Another drawback associated with sharp interface
models is that their numerical simulation also turns out to be
extremely difficult. The most challenging aspect is the complex
interactions between topologically complex interfaces that
undergo merging and pinch-off during the course of a phase
transformation. Such situations are often addressed by applying
somewhat arbitrary criteria for describing when interface merging
or pinch-off occurs and by manually adjusting the interface
topology. It is worth noting that numerical codes for sharp
interface models are very lengthy and complex, particularly in 3D.

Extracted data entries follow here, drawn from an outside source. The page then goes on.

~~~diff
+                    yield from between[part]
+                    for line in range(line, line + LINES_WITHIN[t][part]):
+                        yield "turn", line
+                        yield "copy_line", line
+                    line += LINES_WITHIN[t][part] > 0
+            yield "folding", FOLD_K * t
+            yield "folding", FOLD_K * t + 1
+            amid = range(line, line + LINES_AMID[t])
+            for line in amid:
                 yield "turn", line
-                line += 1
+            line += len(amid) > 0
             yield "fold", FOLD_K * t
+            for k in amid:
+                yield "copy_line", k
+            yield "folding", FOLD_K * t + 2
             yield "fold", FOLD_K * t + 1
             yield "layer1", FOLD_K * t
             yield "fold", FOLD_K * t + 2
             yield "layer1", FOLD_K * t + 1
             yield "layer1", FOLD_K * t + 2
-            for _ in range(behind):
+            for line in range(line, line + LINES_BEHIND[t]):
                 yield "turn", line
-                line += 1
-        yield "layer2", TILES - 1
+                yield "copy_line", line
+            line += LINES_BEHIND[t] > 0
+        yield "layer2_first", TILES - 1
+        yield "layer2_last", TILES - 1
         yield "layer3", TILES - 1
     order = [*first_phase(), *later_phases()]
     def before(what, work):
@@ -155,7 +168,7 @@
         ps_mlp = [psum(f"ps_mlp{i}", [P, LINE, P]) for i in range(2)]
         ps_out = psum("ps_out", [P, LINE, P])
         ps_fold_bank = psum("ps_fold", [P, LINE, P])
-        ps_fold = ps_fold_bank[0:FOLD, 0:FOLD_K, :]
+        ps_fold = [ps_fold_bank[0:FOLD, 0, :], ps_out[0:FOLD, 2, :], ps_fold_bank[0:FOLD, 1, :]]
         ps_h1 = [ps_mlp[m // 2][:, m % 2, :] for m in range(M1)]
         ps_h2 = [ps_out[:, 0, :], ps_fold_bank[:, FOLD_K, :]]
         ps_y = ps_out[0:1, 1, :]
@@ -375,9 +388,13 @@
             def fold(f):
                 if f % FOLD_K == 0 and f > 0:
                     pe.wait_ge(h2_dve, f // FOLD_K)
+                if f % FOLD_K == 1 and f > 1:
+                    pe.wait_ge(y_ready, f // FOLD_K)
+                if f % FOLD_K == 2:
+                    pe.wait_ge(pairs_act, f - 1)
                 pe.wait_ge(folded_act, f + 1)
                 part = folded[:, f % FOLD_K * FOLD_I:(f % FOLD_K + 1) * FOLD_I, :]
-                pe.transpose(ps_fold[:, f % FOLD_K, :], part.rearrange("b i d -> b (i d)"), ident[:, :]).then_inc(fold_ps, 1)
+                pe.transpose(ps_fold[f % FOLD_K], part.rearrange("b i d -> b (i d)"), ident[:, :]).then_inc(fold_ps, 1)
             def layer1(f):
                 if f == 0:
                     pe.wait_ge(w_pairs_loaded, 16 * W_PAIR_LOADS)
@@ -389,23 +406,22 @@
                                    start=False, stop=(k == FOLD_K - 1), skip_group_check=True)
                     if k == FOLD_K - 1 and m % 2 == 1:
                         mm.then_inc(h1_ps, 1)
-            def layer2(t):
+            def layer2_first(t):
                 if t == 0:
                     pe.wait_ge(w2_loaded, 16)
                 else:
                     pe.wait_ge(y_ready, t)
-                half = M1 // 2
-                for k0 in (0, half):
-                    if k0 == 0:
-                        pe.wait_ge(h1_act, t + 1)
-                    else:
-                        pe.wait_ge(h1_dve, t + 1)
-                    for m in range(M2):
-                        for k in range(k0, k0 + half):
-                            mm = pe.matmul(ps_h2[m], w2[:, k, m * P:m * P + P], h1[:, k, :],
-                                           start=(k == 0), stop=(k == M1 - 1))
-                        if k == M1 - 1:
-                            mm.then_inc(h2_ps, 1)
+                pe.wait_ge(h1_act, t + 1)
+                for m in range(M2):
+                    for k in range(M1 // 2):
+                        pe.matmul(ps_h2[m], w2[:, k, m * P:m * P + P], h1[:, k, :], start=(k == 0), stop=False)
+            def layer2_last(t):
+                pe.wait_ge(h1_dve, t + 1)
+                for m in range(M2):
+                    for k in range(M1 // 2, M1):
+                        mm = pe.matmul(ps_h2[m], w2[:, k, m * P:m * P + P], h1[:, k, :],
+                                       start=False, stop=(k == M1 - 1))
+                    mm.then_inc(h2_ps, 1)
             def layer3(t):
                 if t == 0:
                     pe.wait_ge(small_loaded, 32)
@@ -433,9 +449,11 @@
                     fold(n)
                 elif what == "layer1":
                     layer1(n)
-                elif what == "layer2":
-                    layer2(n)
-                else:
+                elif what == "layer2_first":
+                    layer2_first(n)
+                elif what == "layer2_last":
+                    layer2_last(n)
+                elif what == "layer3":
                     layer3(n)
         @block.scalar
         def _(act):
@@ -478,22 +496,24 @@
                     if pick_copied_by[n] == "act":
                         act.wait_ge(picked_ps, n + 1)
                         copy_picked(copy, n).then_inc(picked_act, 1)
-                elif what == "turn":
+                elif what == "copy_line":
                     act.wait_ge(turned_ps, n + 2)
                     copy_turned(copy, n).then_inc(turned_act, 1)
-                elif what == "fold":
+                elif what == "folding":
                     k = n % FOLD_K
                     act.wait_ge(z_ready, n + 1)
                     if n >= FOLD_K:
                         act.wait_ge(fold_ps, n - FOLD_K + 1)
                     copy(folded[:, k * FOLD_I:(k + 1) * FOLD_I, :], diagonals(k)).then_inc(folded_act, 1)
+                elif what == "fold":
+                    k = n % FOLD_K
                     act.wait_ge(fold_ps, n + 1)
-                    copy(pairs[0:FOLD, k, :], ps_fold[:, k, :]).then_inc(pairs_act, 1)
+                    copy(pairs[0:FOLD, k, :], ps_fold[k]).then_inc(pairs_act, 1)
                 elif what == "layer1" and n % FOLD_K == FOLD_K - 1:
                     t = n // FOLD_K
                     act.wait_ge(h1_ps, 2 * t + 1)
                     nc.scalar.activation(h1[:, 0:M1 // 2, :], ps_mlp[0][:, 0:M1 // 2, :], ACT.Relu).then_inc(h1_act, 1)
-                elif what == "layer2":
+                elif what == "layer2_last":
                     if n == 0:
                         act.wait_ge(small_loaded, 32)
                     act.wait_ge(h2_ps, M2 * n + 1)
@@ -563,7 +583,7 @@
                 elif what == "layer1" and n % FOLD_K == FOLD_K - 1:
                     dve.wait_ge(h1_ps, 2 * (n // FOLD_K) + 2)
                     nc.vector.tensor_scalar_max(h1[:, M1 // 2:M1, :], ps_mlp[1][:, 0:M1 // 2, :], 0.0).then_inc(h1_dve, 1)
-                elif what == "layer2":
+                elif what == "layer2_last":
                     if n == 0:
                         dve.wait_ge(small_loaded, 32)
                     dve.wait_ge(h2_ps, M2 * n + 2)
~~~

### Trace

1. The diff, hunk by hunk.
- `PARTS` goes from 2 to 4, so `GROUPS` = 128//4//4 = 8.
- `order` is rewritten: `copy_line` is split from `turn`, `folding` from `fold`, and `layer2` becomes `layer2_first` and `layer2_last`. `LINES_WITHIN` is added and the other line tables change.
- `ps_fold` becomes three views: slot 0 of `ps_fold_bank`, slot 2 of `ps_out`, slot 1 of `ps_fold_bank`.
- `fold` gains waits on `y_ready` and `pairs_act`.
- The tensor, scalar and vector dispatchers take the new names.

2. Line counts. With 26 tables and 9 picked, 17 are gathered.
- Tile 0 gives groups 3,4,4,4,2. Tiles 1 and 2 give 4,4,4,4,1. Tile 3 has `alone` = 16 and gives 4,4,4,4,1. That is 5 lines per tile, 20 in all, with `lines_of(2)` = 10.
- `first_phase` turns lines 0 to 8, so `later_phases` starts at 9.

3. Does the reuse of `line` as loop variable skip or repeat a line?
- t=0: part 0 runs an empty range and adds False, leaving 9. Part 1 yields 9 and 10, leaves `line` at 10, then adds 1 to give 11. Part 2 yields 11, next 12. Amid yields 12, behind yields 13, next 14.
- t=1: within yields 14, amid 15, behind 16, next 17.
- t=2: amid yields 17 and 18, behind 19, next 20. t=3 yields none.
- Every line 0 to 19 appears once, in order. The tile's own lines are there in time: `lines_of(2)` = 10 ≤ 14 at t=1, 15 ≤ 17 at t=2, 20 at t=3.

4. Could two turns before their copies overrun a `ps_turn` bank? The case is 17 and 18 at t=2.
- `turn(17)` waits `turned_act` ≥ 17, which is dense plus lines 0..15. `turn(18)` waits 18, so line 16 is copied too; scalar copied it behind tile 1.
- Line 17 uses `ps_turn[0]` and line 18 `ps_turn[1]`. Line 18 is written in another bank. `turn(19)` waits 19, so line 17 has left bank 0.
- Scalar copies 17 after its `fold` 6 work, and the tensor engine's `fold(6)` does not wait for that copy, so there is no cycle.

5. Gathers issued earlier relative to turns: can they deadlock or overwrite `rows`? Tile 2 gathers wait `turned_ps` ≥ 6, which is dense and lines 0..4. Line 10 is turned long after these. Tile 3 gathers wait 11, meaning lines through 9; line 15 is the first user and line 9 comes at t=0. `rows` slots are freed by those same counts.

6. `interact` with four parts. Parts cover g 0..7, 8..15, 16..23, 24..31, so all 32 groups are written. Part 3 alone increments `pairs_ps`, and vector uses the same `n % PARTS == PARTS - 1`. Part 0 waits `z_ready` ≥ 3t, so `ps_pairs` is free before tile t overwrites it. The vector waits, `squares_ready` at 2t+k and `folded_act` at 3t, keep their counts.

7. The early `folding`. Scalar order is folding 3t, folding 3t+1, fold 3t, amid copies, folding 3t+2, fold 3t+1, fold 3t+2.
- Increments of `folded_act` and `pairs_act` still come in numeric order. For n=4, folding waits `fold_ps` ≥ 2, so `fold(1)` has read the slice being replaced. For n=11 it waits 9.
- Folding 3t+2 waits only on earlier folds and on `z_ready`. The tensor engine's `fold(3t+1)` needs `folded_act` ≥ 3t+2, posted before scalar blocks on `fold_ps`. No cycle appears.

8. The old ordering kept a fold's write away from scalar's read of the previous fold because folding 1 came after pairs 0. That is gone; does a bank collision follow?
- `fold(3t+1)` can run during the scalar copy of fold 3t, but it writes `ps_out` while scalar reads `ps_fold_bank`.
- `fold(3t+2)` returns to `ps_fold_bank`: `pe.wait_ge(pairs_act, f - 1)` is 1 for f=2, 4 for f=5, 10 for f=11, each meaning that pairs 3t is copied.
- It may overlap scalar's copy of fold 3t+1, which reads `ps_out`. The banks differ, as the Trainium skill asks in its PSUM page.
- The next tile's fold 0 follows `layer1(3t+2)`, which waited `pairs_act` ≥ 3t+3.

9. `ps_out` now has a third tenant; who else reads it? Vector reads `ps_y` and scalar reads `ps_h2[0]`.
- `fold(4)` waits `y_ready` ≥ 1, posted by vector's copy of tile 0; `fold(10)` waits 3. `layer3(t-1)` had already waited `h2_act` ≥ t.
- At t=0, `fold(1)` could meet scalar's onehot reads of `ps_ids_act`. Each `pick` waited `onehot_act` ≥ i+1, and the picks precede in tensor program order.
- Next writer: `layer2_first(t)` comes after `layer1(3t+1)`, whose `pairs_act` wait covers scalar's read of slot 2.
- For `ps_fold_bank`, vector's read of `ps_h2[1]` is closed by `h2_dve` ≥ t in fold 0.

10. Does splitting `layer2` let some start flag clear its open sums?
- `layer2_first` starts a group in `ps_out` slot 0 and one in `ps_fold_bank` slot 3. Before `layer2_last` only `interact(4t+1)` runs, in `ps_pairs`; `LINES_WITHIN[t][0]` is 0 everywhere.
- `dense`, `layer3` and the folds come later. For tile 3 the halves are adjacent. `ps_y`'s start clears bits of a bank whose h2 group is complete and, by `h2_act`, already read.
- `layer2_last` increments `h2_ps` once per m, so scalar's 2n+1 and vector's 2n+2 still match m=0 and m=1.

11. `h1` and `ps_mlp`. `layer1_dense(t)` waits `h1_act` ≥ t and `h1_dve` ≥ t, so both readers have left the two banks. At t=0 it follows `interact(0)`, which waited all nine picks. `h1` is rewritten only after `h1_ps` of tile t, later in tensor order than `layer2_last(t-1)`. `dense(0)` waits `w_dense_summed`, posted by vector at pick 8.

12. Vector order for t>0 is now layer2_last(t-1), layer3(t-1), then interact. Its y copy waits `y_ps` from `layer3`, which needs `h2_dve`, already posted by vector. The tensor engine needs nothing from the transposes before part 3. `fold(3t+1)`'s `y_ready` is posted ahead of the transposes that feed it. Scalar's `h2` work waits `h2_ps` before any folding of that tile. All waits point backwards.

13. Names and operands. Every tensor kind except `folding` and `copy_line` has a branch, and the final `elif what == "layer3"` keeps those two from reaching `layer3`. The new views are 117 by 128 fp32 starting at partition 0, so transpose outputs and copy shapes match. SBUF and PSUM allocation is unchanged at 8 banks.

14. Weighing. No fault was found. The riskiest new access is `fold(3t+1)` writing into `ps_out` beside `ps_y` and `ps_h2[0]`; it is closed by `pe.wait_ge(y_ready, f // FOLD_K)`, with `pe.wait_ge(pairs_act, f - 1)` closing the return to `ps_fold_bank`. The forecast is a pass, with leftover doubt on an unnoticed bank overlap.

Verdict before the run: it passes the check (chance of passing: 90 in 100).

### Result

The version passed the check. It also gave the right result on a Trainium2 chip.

Along with these two drawbacks of sharp
interface models, one would not be able to completely appreciate
the diffuse interface approach if the most important advantage of
the later over former is not mentioned here. Main advantage
gained by using phase-field method to model phase transitions,
compared to the sharp-interface method, is that the explicit
tracking of the moving surface, the liquid and solid interface, is
completely avoided. Instead, the phase of each point in the
simulated volume is computed at each time step. In classical
formulation the basic equations have to be written for each
medium and the interface boundary conditions must be explicitly
tracked. In diffuse-interface theory the basic equations, with
supplementary phase field terms, are deduced from a free energy
functional for the whole system and interface conditions do not
occur. In fact, they are replaced by a partial differential equation
for the phase field.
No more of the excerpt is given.